I will likely start renting a co-working office starting next month. I'm also in the process of switching jobs.

So, my last few weeks were a kind of a mental diarrhea, when I was figuring out what to do next.

So I had a lot of ideas and very little accomplishments.

My current attitude is that in order to finish GRASP, I will have to start developing it from scratch. Maybe not entirely from scratch, because I think some parts of its design are completely fine, but I will probably start a new project, and just move some bits of the old one as I'll be needing them.

But this also leads me to the position of figuring out certain current shortcommings of GRASP. One of the problems is that I'm unable to run it in the browser. So last week I made a very simple Scheme to JS translator. (I call it jsssssssss, which stands for "JavaScript Scrounged from a Sophisticated Superset of a Simple Subset of Scheme or Something Similar")

Another thing is that I'd like to decouple GRASP from Kawa, and possibly be able to run it on top of other Scheme implementations. But I don't want to give up on the affordances that I get from Kawa, and in particular its type system, and so I'm looking for a way to transplant that system to some other Schemes, refining it along the way. It consists of a few components, including
- a subsystem for interface-based object-orientation
- a record system
- type signatures

The system is going to be very similar to what I developed on top of Kawa, and described a while ago around here (under the #PlottingScheme tag). I originally thought of making a #lang for Racket, because I was hoping that I could use RacketScript to target the browser, but it turned out that RacketScript doesn't really suit my needs.
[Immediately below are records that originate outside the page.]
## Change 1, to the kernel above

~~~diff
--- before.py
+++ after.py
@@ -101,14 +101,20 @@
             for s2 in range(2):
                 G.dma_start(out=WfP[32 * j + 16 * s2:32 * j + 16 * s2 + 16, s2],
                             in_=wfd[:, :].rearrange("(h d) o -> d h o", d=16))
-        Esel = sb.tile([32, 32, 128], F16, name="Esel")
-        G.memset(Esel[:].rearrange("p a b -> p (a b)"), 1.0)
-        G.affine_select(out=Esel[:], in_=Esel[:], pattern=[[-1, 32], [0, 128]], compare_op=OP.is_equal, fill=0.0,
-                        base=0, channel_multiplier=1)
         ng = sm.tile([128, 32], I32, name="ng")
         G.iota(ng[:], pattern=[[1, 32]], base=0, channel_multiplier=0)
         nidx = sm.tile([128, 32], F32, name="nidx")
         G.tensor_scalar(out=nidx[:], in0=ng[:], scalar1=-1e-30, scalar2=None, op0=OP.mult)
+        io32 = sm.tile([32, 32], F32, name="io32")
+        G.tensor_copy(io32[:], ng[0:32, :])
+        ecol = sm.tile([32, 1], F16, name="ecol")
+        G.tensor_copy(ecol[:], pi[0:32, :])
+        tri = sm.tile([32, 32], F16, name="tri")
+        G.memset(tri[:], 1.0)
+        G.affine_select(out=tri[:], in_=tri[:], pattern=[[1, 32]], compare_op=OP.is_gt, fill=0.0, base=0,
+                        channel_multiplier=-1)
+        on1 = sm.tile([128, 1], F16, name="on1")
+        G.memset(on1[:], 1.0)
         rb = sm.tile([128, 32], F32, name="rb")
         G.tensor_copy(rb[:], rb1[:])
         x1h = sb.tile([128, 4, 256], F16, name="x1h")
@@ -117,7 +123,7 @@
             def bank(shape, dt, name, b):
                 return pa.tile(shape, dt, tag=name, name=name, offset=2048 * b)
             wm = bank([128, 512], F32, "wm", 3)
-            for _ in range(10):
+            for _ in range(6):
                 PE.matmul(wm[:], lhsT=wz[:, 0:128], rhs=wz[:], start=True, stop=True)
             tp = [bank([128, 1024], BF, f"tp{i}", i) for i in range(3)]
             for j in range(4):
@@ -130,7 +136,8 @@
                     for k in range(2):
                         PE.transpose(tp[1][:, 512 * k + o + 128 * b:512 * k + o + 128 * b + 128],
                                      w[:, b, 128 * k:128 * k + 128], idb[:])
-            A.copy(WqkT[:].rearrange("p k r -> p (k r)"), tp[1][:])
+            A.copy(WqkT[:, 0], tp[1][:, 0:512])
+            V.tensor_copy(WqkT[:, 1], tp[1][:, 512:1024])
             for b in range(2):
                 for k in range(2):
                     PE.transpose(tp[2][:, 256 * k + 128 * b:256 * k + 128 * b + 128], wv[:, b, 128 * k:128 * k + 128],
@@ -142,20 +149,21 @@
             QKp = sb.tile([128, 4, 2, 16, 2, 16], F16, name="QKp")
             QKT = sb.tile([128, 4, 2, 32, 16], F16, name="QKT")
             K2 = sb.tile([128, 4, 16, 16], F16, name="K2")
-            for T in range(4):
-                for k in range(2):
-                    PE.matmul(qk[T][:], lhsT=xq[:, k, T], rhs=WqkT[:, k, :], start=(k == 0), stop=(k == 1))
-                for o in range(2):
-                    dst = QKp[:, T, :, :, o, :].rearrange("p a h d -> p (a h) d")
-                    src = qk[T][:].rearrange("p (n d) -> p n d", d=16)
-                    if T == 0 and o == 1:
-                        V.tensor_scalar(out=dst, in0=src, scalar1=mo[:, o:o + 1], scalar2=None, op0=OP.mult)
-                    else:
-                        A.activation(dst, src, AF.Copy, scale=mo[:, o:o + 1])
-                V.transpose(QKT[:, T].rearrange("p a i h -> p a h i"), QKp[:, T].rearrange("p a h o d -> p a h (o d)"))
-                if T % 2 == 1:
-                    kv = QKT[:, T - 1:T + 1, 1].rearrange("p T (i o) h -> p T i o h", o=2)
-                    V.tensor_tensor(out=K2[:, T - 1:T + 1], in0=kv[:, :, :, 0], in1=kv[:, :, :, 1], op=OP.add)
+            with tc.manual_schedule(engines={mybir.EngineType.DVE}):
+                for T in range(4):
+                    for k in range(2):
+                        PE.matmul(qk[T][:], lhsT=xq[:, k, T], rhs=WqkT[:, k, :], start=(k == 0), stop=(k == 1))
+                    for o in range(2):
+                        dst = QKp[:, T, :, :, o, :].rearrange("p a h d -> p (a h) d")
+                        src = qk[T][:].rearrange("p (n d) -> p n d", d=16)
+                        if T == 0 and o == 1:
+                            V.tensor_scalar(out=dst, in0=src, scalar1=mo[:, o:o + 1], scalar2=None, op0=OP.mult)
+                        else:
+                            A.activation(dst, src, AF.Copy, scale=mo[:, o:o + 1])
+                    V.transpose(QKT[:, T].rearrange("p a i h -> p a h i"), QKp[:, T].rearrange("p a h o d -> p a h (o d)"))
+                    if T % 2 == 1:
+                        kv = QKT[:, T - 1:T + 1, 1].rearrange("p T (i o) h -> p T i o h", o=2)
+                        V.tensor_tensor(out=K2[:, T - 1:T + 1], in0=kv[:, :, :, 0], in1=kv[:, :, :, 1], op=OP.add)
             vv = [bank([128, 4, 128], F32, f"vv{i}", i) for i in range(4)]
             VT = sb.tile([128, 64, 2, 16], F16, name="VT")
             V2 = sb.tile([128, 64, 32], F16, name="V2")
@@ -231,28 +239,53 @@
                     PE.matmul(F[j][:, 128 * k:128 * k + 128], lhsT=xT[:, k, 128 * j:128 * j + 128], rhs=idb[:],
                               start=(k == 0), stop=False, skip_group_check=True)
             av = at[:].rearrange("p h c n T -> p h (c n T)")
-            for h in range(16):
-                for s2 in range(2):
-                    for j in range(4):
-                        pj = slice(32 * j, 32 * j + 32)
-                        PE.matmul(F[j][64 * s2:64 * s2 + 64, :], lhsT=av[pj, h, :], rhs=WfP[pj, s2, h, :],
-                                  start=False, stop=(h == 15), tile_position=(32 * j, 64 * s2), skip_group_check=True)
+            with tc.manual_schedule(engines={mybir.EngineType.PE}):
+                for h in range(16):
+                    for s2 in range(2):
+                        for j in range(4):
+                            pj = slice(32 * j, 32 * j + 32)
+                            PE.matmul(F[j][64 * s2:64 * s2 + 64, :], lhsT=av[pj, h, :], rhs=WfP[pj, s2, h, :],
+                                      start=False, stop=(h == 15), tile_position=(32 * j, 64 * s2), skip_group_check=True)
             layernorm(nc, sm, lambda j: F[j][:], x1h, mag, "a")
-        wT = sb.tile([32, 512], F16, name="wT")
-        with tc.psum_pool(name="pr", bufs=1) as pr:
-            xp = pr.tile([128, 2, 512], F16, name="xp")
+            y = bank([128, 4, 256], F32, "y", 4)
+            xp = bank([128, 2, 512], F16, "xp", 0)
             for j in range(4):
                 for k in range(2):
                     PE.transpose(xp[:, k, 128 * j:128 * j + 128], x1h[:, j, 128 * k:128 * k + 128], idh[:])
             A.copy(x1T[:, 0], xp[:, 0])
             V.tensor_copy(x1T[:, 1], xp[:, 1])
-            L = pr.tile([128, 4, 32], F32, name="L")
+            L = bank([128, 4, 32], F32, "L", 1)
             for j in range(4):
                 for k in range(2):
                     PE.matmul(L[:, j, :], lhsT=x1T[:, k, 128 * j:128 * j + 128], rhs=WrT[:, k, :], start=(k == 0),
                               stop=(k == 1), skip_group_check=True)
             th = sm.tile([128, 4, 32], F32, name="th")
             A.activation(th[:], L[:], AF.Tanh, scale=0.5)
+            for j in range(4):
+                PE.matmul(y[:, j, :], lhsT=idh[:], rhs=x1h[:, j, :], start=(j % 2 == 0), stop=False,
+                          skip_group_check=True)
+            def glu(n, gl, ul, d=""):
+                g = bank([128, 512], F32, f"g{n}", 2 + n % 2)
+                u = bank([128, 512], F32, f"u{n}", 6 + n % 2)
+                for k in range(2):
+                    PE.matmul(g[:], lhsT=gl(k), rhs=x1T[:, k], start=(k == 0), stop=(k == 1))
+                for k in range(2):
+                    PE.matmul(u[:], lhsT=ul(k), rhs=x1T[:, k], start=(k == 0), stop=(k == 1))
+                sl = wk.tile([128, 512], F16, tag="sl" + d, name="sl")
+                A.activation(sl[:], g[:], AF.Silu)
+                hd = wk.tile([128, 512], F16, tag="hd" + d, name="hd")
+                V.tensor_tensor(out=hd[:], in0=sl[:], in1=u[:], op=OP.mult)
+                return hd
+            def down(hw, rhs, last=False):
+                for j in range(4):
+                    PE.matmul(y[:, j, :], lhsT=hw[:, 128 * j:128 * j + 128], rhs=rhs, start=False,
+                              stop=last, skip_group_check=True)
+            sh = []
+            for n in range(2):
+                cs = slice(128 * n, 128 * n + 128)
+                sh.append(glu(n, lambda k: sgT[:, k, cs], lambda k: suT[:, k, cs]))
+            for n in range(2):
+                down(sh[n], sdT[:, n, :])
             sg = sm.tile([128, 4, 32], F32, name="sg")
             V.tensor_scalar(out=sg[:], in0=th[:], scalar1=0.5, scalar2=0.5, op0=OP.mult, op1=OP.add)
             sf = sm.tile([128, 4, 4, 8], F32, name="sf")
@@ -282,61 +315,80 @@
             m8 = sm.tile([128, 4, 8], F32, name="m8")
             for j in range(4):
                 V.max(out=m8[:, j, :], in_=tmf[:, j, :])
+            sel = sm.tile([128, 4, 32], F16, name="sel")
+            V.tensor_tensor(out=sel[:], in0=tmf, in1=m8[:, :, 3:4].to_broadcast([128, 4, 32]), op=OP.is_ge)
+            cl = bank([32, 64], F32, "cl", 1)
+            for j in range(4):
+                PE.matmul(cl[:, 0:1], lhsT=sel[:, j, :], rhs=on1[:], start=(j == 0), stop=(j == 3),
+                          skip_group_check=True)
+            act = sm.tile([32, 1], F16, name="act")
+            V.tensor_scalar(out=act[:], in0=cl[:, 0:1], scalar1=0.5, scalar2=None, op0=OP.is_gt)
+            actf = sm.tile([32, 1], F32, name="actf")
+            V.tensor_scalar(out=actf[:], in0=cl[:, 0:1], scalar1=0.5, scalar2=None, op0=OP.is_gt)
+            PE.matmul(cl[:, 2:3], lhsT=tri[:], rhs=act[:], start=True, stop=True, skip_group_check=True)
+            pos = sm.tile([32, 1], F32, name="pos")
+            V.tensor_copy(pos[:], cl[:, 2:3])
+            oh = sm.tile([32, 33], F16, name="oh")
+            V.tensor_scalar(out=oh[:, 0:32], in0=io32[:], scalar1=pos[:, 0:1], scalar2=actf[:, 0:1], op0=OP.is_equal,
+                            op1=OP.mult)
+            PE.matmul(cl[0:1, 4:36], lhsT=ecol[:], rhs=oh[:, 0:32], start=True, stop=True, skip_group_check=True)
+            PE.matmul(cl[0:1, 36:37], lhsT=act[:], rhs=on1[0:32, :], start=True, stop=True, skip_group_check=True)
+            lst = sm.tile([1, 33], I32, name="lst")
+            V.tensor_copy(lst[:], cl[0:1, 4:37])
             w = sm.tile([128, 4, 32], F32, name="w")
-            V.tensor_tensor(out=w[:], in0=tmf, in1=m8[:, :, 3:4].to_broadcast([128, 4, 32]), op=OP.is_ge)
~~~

I still think of targetting Racket though, because it has its own object-orientation system that I think aligns fairly well with that of Kawa.

I would of course also want to have that system available in jsssssssss, and perhaps I will also try to make a version that works with Chez.

The system's name is POORMANS, which stands for Portable Object-Orientation/Reflection Module Across Numerous Schemes.

The development of jsssssssss made me revisit the old compiler that I wrote for my...

When I was first learning Lisp, I was reading the book "Successful Lisp" by Daniel Lamkins.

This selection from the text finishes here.